What do the lines say from the start of the entries through the one containing "iota(digit, [[1, LO], [0, HT]], 0)"? Repeat them exactly.

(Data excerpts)
☆ ☆ ☆ ☆
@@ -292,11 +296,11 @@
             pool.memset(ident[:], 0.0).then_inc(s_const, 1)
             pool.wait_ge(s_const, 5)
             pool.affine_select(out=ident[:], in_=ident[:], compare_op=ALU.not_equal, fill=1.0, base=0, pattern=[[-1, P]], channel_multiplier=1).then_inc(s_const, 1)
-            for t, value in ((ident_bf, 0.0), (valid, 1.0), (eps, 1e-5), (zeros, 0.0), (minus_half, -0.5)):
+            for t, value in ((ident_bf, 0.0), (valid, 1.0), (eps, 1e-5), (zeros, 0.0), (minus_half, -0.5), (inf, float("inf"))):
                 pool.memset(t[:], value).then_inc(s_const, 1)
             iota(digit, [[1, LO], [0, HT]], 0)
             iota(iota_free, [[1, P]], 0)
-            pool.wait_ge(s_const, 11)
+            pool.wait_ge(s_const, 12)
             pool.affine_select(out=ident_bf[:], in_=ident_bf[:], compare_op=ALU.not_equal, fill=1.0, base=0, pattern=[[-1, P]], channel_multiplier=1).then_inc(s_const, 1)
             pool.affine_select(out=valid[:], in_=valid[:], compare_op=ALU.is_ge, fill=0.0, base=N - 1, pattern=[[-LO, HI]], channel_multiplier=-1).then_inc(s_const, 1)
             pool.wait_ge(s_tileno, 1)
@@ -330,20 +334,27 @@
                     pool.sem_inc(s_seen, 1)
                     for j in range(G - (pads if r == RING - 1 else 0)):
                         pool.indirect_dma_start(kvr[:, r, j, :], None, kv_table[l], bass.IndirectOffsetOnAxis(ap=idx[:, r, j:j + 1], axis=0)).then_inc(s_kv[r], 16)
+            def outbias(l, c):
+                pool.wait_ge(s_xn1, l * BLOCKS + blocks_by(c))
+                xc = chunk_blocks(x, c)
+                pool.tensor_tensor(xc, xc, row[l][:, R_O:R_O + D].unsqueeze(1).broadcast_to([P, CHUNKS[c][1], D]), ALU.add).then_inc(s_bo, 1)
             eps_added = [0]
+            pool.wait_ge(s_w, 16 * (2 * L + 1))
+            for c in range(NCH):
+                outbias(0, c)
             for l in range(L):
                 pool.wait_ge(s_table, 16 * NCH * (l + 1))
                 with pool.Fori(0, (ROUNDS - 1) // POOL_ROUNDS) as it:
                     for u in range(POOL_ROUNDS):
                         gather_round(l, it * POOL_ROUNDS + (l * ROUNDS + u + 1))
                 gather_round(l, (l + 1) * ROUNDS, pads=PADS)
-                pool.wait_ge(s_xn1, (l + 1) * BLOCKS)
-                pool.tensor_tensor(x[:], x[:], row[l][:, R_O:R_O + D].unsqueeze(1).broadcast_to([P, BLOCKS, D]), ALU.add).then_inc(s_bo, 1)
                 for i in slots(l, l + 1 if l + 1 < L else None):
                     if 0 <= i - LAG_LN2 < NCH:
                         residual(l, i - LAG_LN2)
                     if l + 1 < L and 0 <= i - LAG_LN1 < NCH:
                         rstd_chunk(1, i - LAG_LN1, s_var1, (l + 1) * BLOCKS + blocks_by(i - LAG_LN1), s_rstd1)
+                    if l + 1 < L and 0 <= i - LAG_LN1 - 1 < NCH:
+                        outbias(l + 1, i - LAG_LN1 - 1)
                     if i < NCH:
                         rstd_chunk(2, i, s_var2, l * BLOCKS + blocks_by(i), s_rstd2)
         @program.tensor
☆ ☆ ☆ ☆
» **Solution**
@@ -292,11 +296,11 @@
             pool.memset(ident[:], 0.0).then_inc(s_const, 1)
             pool.wait_ge(s_const, 5)
             pool.affine_select(out=ident[:], in_=ident[:], compare_op=ALU.not_equal, fill=1.0, base=0, pattern=[[-1, P]], channel_multiplier=1).then_inc(s_const, 1)
-            for t, value in ((ident_bf, 0.0), (valid, 1.0), (eps, 1e-5), (zeros, 0.0), (minus_half, -0.5)):
+            for t, value in ((ident_bf, 0.0), (valid, 1.0), (eps, 1e-5), (zeros, 0.0), (minus_half, -0.5), (inf, float("inf"))):
                 pool.memset(t[:], value).then_inc(s_const, 1)
             iota(digit, [[1, LO], [0, HT]], 0)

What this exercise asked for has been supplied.